• **Aim of the exercise**
Copy out each line of the data that contains "bhsf".

Dataset records
▽
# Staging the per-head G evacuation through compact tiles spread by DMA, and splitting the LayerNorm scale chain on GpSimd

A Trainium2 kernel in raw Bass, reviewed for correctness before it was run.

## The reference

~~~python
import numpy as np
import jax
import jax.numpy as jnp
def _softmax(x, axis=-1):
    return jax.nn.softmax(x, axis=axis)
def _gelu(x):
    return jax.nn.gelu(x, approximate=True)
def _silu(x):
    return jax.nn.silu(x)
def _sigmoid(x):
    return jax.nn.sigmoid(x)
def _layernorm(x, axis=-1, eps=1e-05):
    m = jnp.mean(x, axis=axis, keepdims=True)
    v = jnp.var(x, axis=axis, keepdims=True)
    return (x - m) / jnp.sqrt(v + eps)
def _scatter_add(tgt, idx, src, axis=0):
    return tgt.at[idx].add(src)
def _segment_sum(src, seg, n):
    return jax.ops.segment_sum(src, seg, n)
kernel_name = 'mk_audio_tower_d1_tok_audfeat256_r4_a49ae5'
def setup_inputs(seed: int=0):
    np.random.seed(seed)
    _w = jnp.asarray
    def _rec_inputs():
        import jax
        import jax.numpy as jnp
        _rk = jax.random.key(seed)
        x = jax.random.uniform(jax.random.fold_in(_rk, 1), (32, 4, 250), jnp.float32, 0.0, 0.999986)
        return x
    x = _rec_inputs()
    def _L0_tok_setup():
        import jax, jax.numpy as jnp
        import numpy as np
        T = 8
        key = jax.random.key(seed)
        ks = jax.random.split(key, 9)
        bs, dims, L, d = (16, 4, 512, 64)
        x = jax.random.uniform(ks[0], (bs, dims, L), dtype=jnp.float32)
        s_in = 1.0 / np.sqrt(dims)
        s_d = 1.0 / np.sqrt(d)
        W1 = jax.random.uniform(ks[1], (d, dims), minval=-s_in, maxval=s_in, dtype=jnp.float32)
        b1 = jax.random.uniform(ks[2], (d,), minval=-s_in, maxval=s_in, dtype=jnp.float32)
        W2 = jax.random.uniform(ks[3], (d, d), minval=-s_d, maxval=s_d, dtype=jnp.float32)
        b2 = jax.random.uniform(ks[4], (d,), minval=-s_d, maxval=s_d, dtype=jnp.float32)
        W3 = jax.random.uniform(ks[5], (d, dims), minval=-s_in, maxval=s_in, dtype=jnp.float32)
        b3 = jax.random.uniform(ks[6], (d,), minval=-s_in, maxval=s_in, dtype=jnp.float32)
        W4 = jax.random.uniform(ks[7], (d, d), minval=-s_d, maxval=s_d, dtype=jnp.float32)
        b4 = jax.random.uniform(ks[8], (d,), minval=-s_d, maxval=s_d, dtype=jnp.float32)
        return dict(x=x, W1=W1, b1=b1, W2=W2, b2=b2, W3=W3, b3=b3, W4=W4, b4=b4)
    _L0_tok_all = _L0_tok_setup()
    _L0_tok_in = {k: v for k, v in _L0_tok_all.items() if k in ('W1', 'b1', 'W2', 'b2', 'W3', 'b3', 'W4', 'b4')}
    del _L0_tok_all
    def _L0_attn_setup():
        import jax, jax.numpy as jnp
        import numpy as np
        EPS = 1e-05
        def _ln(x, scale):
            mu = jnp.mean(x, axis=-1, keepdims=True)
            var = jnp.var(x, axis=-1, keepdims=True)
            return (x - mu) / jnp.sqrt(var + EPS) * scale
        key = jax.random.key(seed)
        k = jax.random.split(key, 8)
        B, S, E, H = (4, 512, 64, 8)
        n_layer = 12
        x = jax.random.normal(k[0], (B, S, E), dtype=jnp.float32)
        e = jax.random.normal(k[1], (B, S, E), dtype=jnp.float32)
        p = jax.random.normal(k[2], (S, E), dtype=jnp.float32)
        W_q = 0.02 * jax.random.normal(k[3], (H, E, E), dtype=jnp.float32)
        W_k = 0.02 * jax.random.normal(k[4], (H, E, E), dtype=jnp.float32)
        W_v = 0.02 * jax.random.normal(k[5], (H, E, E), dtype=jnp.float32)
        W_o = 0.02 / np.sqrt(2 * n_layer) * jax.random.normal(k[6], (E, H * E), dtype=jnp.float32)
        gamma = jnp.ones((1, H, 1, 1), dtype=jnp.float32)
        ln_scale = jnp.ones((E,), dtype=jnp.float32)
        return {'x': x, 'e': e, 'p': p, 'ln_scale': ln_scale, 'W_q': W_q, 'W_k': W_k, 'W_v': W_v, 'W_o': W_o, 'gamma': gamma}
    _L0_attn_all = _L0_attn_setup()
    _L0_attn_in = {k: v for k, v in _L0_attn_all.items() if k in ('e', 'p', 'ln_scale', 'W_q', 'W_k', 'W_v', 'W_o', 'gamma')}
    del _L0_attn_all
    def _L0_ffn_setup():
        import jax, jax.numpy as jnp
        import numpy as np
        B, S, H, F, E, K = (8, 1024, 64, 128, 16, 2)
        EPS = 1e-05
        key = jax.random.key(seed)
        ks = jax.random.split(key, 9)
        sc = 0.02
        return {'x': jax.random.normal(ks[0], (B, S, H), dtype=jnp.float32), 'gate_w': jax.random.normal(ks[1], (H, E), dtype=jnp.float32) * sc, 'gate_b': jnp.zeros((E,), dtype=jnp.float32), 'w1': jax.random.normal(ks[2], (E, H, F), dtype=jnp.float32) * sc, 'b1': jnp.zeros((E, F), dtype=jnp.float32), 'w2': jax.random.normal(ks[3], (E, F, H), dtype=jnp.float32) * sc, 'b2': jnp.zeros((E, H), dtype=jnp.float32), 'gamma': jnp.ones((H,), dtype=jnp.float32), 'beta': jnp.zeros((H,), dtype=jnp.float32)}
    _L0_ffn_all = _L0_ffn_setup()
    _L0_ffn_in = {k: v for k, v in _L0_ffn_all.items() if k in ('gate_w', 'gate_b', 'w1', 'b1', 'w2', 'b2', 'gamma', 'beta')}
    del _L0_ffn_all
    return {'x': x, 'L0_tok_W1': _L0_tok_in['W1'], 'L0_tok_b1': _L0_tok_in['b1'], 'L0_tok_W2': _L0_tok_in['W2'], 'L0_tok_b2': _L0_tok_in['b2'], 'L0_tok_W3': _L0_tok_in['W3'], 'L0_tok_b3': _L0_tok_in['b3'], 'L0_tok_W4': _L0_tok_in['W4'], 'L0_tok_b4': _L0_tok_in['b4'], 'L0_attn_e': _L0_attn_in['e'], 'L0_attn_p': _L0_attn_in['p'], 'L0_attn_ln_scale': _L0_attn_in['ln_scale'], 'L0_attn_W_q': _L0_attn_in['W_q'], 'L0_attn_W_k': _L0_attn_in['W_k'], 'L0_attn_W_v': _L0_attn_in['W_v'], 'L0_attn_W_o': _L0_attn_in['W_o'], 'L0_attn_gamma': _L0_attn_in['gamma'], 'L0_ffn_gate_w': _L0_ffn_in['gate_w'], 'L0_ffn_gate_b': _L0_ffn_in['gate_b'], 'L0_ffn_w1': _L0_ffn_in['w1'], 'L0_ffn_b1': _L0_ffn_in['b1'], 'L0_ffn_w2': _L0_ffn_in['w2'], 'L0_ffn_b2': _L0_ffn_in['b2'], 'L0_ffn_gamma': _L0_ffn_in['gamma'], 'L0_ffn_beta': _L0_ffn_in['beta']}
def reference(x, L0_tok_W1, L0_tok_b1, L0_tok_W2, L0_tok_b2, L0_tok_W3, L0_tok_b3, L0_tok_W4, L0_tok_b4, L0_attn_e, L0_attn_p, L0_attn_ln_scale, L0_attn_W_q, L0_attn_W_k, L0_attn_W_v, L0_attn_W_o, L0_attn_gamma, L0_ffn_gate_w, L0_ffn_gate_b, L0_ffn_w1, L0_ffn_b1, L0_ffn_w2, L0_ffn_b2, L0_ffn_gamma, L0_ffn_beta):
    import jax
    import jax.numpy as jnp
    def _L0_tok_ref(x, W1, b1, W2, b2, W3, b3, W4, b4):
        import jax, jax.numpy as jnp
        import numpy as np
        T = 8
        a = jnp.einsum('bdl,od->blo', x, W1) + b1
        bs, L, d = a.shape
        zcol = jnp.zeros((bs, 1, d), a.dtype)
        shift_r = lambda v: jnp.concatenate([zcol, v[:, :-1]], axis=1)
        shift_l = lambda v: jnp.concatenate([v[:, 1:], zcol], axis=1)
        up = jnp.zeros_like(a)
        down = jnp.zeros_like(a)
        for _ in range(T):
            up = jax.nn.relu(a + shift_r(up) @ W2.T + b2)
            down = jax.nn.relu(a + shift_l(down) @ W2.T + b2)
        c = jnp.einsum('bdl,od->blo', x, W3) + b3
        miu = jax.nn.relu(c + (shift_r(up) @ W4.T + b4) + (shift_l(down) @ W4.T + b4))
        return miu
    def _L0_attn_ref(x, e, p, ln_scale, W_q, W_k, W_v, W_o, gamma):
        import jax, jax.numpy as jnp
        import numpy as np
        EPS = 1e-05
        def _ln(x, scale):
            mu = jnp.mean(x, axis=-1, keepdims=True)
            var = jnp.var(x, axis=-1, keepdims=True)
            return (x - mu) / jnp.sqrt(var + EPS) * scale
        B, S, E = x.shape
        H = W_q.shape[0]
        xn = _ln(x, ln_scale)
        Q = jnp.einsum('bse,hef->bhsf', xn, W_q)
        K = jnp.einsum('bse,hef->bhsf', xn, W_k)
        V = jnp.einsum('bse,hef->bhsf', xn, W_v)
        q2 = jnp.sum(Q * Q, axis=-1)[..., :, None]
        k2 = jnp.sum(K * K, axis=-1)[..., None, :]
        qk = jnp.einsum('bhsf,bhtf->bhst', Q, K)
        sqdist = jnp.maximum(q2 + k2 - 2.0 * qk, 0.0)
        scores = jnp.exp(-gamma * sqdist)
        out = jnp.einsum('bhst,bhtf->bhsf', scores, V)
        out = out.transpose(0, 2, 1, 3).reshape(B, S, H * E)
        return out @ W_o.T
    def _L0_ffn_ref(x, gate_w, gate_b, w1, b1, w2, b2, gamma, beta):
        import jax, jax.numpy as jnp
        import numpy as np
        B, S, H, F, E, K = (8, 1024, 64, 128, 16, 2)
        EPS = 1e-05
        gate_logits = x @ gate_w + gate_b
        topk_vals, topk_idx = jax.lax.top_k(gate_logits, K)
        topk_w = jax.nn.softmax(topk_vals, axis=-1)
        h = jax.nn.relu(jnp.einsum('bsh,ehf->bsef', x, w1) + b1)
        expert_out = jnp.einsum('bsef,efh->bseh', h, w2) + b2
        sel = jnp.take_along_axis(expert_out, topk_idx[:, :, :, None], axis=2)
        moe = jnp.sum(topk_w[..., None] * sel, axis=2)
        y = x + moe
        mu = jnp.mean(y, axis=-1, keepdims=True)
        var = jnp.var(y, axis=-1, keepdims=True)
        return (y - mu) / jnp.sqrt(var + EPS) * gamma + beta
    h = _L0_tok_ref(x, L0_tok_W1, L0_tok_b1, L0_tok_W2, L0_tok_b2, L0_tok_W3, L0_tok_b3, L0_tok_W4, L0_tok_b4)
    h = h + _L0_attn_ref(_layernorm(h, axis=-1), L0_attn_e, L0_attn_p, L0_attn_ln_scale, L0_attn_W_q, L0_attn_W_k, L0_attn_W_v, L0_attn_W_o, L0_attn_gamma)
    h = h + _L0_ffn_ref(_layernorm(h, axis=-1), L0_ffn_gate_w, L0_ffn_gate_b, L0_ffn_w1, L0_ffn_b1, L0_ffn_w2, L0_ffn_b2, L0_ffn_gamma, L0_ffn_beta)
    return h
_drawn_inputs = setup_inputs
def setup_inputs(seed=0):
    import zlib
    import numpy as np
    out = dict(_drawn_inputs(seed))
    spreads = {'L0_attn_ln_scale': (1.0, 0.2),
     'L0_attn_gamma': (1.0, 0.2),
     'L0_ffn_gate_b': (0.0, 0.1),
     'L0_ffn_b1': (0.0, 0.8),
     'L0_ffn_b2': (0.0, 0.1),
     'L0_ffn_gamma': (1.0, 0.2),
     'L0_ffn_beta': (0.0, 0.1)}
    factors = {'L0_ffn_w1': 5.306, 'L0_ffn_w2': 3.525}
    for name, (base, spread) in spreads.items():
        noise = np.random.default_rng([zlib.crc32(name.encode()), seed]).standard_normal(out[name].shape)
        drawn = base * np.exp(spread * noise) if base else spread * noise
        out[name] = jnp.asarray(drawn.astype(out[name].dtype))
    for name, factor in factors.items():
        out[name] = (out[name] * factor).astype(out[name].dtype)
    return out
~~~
△
• **Task solution**
        Q = jnp.einsum('bse,hef->bhsf', xn, W_q)
        K = jnp.einsum('bse,hef->bhsf', xn, W_k)
        V = jnp.einsum('bse,hef->bhsf', xn, W_v)
        qk = jnp.einsum('bhsf,bhtf->bhst', Q, K)
        out = jnp.einsum('bhst,bhtf->bhsf', scores, V)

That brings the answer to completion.